(Recorded data)
++++++
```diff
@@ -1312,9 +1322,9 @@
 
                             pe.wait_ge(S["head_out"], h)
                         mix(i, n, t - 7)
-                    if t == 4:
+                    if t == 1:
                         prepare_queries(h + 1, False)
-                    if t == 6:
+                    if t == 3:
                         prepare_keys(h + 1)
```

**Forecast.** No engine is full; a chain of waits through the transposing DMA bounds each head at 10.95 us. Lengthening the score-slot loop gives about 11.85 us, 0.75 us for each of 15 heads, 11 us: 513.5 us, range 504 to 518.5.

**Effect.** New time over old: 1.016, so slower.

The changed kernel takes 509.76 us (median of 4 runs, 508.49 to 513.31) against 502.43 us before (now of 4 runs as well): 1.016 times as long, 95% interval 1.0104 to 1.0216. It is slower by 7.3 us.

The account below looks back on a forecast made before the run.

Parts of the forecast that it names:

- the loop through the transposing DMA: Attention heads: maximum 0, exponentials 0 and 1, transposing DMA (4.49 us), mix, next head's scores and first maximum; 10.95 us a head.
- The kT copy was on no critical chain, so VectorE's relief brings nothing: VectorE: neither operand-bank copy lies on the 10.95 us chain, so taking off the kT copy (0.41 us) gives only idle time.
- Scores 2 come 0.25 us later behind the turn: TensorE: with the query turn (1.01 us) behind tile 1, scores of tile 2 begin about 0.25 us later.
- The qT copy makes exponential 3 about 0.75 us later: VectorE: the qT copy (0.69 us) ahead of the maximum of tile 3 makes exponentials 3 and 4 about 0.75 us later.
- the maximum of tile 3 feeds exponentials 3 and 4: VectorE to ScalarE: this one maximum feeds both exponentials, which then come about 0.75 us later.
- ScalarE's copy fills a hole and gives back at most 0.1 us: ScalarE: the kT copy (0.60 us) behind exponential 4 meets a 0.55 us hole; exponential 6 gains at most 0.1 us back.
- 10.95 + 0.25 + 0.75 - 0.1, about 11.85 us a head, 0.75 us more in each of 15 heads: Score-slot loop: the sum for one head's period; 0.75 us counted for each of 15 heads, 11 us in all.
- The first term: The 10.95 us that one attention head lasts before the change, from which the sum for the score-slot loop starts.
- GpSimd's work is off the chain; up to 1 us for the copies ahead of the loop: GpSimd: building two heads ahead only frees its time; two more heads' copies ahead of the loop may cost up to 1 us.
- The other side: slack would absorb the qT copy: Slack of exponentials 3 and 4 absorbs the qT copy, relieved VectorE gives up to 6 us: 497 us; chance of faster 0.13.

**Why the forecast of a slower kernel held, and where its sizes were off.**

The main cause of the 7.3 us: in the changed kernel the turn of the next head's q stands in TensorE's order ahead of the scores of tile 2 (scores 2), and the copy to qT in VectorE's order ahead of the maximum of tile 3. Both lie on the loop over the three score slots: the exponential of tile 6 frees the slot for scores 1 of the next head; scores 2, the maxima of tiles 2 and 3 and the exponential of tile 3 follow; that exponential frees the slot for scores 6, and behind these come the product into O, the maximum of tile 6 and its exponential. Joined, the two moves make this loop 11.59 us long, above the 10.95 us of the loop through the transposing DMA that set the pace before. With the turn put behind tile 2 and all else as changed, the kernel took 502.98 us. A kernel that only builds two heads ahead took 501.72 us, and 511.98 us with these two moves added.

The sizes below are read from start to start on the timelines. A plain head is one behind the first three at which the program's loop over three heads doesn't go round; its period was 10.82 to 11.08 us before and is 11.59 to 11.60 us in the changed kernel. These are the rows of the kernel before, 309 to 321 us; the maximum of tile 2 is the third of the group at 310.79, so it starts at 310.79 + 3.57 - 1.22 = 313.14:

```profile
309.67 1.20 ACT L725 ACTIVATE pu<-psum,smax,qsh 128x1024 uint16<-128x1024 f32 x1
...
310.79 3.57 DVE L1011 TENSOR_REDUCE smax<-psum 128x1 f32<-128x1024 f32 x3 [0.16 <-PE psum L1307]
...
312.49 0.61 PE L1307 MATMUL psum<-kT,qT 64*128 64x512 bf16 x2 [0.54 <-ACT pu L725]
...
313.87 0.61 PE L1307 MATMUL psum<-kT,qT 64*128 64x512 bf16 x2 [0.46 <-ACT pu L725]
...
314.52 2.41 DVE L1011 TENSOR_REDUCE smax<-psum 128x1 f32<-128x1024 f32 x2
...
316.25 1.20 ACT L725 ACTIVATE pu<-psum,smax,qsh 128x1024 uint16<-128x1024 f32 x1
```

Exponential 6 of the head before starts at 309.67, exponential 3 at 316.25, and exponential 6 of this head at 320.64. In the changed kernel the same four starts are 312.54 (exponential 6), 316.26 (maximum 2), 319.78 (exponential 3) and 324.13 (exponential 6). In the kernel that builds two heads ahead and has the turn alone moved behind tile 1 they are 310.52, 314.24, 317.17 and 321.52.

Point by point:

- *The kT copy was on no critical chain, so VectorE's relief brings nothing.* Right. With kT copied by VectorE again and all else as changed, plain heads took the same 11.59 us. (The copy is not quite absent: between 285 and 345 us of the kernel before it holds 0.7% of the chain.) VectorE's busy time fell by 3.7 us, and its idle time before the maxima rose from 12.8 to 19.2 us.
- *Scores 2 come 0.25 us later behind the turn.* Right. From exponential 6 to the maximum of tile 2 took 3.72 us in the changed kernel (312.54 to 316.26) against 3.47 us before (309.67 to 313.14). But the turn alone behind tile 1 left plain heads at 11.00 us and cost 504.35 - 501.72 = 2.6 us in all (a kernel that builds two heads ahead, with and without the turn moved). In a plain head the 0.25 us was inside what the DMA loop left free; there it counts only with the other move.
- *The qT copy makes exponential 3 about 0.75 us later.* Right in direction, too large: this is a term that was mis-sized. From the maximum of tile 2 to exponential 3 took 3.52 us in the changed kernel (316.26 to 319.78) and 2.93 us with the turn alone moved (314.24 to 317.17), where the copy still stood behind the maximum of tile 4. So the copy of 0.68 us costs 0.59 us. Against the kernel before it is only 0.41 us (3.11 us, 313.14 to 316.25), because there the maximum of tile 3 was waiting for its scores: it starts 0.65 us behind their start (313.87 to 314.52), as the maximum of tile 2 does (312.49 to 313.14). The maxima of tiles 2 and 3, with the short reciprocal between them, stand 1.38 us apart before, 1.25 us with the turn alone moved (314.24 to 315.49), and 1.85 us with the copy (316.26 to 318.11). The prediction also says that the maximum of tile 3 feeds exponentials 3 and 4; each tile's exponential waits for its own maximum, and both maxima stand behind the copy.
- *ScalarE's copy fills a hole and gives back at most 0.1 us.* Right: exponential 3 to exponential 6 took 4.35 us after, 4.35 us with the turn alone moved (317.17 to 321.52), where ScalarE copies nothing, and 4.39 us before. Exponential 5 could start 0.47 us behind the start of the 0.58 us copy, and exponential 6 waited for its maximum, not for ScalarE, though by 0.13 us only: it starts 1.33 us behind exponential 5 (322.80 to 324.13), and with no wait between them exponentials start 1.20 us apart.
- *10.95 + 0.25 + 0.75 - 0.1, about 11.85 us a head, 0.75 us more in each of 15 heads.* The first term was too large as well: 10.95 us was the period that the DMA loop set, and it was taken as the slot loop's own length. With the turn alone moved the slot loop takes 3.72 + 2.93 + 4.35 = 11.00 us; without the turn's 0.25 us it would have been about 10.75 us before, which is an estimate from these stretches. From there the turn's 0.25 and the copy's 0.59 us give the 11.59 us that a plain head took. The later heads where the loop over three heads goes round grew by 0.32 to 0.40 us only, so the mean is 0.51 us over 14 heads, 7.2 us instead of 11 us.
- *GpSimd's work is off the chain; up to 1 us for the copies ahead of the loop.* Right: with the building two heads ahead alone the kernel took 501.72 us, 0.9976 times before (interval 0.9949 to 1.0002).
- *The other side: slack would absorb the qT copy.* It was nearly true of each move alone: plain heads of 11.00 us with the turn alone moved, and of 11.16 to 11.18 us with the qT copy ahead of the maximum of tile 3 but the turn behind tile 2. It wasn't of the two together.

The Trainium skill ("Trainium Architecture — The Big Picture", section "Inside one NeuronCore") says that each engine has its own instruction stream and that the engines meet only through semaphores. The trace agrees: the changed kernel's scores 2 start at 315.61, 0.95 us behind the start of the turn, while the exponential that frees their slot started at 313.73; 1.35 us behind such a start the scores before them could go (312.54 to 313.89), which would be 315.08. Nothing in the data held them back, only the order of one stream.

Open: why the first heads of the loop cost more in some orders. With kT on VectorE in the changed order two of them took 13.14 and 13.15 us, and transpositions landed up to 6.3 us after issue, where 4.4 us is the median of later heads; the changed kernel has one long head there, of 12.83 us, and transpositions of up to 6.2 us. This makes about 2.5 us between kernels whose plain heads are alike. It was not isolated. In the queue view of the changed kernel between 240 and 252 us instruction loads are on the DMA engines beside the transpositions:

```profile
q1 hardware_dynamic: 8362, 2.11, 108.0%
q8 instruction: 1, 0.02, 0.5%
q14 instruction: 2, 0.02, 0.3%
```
++++++
ABOUT THIS EXERCISE - Please say how many lines of the records contain the word "round", giving the number by itself.

ANSWER AREA - 2